Impact of the Three Mile Island Disaster
A combination of equipment failure, human error, and bad luck, the nuclear accident at Three Mile Island stunned the nation and permanently changed the nuclear industry in America. Even though it led to no immediate deaths or injuries to plant workers or members of the nearby community, the TMI accident had a devastating impact on the nuclear power industry - the Nuclear Regulatory Commission has not reviewed an application to build a new nuclear power plant in the United States since. It also brought about sweeping changes involving emergency response planning, reactor operator training, human factors engineering, radiation protection, and many other areas of nuclear power plant operations.

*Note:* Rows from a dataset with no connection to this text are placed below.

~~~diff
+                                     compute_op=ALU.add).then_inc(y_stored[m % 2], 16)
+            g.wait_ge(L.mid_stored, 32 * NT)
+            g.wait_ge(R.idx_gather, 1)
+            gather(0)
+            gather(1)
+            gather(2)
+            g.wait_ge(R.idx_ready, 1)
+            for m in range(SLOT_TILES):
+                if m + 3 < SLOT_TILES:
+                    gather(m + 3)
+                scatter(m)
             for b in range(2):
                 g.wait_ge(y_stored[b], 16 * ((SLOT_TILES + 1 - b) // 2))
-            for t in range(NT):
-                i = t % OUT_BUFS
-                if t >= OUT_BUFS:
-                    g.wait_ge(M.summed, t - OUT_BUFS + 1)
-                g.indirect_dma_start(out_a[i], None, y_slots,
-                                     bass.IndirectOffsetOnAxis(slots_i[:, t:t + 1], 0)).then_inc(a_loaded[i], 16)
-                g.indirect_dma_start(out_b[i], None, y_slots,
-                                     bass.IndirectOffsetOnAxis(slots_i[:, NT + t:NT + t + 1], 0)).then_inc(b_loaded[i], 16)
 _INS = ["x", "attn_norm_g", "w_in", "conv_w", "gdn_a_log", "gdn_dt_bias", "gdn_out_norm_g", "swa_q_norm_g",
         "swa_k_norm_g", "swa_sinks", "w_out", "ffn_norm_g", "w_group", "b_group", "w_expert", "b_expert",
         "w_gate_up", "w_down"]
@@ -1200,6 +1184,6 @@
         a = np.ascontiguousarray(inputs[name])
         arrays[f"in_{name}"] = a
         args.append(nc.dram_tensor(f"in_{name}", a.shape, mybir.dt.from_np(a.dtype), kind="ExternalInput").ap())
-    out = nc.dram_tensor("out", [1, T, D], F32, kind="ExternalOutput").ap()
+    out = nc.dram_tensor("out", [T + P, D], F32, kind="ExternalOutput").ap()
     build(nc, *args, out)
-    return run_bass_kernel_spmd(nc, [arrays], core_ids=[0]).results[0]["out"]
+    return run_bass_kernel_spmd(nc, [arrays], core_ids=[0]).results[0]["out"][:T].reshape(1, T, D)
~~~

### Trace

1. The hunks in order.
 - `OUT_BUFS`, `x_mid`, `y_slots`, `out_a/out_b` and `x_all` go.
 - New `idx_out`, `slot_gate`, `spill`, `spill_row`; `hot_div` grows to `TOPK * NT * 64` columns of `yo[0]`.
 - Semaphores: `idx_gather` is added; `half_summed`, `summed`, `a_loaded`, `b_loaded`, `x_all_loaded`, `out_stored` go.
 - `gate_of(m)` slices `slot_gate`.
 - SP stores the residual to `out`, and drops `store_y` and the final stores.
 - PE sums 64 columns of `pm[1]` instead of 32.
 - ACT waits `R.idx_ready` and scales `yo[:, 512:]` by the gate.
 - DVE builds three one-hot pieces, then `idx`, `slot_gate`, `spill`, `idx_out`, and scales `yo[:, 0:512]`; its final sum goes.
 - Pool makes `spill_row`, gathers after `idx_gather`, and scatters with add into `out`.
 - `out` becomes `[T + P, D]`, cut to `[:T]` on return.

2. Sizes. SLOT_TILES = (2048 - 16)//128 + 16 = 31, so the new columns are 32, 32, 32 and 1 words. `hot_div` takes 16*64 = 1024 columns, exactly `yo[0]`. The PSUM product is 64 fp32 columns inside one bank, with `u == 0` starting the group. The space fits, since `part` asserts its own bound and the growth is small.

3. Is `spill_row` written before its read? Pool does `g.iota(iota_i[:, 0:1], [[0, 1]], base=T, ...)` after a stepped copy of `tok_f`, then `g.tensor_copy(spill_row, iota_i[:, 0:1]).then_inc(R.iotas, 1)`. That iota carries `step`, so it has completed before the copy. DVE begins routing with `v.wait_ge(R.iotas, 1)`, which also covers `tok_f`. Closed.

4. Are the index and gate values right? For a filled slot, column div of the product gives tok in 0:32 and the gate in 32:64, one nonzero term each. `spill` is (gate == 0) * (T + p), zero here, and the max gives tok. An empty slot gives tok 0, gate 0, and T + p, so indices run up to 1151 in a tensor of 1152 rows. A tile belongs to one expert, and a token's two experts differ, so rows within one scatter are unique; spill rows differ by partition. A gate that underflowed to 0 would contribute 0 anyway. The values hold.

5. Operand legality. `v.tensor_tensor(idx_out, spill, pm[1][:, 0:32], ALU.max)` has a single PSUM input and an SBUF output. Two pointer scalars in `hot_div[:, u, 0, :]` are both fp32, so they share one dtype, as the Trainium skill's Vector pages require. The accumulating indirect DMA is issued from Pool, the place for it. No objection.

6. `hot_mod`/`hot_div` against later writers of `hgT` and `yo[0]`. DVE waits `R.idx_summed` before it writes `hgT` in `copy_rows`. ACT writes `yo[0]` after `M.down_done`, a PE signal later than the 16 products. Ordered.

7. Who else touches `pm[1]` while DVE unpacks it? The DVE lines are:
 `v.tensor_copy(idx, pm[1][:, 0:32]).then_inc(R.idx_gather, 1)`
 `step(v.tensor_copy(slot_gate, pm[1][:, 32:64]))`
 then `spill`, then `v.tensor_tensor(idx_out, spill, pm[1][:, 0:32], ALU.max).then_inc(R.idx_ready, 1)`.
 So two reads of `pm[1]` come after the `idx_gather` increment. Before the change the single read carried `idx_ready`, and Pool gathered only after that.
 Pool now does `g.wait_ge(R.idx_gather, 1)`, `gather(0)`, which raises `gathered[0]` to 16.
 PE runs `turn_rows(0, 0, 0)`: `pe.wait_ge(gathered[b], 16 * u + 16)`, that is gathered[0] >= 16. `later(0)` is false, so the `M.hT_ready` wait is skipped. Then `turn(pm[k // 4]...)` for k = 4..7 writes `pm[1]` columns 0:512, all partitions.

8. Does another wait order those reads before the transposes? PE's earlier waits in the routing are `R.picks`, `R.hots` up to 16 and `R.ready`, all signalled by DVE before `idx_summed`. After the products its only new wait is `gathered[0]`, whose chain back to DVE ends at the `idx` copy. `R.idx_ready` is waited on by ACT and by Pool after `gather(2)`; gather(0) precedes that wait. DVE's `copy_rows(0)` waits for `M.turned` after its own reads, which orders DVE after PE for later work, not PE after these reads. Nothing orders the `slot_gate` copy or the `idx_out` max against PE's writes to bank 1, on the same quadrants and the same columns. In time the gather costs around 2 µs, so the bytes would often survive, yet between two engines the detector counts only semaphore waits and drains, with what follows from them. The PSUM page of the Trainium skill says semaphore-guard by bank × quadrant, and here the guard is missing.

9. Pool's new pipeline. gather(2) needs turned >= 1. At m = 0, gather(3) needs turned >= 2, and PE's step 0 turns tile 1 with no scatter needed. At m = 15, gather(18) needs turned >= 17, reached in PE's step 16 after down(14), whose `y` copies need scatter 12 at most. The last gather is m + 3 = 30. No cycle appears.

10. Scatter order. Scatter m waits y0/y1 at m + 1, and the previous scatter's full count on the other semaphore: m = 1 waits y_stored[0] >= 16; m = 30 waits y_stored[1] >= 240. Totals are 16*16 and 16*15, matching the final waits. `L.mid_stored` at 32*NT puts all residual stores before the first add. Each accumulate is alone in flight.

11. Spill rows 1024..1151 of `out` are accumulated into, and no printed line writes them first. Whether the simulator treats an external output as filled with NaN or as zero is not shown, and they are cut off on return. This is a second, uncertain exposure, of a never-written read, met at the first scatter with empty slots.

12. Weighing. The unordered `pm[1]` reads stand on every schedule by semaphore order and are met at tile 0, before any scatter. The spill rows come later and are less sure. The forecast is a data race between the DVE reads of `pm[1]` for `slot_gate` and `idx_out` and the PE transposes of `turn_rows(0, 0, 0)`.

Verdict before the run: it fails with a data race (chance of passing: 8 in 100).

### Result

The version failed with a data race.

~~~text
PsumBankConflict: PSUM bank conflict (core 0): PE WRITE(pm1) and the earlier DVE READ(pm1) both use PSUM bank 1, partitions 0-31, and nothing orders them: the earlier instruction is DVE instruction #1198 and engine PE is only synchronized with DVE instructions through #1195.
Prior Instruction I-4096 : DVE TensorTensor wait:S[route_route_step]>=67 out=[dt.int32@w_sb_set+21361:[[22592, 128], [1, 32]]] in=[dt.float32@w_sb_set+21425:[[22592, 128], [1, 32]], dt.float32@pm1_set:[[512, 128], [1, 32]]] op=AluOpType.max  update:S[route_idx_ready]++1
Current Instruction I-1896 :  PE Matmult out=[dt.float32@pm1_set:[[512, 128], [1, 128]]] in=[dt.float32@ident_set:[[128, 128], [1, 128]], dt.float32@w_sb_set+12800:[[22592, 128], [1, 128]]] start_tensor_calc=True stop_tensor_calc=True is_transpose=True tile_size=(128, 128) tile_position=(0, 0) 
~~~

Health Effects of Three Mile Island
Various studies on health effects, including a 2002 study conducted by the University of Pittsburgh, have determined the average radiation dose to individuals near Three Mile Island at the time of the meltdown was about 1 millirem - much less than the average, annual, natural background dose for residents of the central Pennsylvania region. Twenty-five years later, there has been no significant rise in cancer deaths among residents living near the Three Mile Island site. A new analysis of health statistics in the region conducted by the Radiation and Public Health Project has, however, found that death rates for infants, children, and the elderly soared in the first two years after the Three Mile Island accident in Dauphin and surrounding counties.

Three Mile Island Today
Today, the TMI-2 reactor is permanently shut down and defueled, with the reactor coolant system drained, the radioactive water decontaminated and evaporated, radioactive waste shipped off-site to an appropropriate disposal site, reactor fuel and core debris shipped off-site to a Department of Energy facility, and the remainder of the site being monitored. The owner says it will keep the facility in long-term, monitored storage until the operating license for the TMI-1 plant expires on April 1, 2014, at which time both plants will be decommissioned.